La Position commune européenne à l'égard de Cuba ne pourrait toutefois être modifiée que par le consensus, c'est-à-dire l'unanimité, des 27 pays de l'UE. Le Ministre Moratinos reconnaît que "ce sera difficile".

Comme la plupart des dissidents cubains, la Suède, actuelle présidente de l'UE, la République tchèque et des poids lourds tels que le Royaume-Uni et l'Allemagne exigent au préalable des progrès significatifs de La Havane en matière des droits de l'homme. Il suffirait peut-être que ces pays réaffirment publiquement leur position pour que Raul Castro juge lui-même inutile sa présence au prochain sommet UE-ALC.

Le 3 juin dernier, dans le fil de la politique d'ouverture de Barack Obama, l'Organisation des Etats américains (OEA) révoquait à l'unanimité l'exclusion de Cuba de cet organisme continental, mais sans offrir à l'île des frères Castro une réintégration automatique, que La Havane prétend d'ailleurs ne pas revendiquer. Un communiqué de la secrétaire d'Etat américaine Hillary Clinton explicitait alors la résolution de l'OEA en affirmant que "Cuba peut revenir à l'OEA dans le futur si l'OEA décide que sa participation satisfait aux objectifs et principes de l'organisation, y compris la démocratie et les droits de l'homme".

Cette prudence éthique et réaliste ne semble pas partagée par le gouvernement socialiste espagnol de José Luis Rodriguez Zapatero.
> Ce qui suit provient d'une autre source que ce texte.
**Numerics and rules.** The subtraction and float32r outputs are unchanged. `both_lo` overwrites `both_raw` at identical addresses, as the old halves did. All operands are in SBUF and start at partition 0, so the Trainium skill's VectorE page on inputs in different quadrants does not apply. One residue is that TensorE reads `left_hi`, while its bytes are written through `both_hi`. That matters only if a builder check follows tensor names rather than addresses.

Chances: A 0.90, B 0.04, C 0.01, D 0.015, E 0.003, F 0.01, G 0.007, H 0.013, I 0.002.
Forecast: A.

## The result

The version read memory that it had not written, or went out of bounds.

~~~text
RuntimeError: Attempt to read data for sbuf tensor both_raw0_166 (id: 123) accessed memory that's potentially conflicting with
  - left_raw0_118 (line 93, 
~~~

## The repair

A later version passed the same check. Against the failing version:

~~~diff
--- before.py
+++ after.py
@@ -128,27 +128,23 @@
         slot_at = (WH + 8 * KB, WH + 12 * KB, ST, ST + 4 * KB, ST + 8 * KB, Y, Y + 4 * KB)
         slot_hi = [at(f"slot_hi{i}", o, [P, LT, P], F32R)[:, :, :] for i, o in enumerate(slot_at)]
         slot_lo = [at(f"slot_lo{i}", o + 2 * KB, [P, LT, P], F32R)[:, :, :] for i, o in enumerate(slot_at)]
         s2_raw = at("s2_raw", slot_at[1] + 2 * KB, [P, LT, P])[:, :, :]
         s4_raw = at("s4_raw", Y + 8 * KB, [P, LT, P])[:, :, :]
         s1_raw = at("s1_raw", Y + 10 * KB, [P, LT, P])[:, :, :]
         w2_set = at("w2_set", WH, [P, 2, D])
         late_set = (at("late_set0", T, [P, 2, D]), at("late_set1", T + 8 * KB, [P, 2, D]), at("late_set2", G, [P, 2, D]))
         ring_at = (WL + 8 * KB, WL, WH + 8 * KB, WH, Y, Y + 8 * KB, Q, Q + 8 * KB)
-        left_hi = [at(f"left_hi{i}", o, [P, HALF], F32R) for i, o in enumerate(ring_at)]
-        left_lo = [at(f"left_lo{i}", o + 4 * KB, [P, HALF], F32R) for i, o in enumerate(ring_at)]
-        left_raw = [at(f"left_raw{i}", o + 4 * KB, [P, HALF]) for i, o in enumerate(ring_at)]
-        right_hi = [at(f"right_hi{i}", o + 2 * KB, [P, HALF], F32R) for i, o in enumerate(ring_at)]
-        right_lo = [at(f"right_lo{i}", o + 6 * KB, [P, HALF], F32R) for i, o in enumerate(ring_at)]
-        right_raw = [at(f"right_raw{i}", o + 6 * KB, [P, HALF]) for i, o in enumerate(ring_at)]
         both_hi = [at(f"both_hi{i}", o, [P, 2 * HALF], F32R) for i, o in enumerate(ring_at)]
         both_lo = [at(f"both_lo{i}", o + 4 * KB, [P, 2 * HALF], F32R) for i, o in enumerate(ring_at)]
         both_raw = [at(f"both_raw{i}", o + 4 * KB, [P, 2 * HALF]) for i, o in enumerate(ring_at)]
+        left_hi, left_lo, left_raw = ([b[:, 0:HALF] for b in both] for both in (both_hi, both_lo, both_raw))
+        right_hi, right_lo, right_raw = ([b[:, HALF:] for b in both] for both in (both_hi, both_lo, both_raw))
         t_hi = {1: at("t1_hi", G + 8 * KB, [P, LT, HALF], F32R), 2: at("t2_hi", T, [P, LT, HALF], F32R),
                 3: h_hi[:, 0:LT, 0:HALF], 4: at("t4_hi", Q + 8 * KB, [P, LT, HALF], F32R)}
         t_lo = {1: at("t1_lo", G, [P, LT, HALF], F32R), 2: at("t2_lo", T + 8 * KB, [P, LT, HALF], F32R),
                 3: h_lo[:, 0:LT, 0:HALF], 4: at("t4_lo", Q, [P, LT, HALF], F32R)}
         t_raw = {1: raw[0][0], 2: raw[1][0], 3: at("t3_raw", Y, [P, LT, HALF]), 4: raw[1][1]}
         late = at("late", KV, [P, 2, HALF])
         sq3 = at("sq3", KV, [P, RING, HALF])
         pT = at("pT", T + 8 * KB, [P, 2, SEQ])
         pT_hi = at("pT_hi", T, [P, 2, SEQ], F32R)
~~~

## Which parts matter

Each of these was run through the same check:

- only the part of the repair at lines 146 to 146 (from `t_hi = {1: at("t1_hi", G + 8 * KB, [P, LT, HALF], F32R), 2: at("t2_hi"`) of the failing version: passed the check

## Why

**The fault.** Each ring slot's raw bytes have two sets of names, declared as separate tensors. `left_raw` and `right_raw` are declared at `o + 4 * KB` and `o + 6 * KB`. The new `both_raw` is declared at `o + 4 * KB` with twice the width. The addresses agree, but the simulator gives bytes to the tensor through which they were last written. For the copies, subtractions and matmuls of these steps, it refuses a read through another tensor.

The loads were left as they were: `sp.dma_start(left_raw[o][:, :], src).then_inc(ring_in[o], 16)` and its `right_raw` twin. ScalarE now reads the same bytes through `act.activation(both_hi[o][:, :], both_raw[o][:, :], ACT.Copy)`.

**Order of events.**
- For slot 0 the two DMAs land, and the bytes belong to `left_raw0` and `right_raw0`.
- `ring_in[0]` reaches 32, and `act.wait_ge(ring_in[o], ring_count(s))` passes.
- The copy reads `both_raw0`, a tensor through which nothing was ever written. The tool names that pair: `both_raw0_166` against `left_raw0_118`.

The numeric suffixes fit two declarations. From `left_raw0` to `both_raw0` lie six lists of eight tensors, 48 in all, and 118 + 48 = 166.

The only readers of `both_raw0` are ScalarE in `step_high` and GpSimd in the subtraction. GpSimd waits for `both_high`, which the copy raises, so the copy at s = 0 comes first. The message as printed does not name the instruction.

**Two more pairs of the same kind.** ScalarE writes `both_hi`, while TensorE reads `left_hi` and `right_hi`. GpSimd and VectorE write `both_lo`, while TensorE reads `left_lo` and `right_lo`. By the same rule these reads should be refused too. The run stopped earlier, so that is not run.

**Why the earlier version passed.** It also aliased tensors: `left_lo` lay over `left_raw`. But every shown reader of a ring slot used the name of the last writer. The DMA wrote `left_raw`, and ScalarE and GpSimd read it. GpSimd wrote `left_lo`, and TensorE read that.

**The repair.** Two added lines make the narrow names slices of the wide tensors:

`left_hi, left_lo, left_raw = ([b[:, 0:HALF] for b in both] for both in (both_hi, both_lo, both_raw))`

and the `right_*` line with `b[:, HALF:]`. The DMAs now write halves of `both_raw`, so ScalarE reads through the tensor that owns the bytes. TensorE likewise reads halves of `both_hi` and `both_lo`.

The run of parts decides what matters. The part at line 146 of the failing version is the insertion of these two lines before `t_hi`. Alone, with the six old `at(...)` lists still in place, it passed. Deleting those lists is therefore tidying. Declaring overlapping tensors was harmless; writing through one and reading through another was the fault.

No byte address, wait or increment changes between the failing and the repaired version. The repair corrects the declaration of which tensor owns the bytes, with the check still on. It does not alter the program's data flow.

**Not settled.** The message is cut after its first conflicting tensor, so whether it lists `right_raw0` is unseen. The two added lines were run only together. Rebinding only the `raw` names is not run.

L'Espagne se prévaut néanmoins de la libération, après la visite du ministre Moratinos et apparemment en contrepartie des satisfactions qu'il a offertes au régime castriste, de deux dissidents cubains, Nelson Aguiar et Omelio Lazaro Angulo. L'homme d'affaires espagnol Pedro Hermosilla a aussi été élargi, mais il ne pourra pas quitter l'île avant d'y être jugé pour corruption présumée.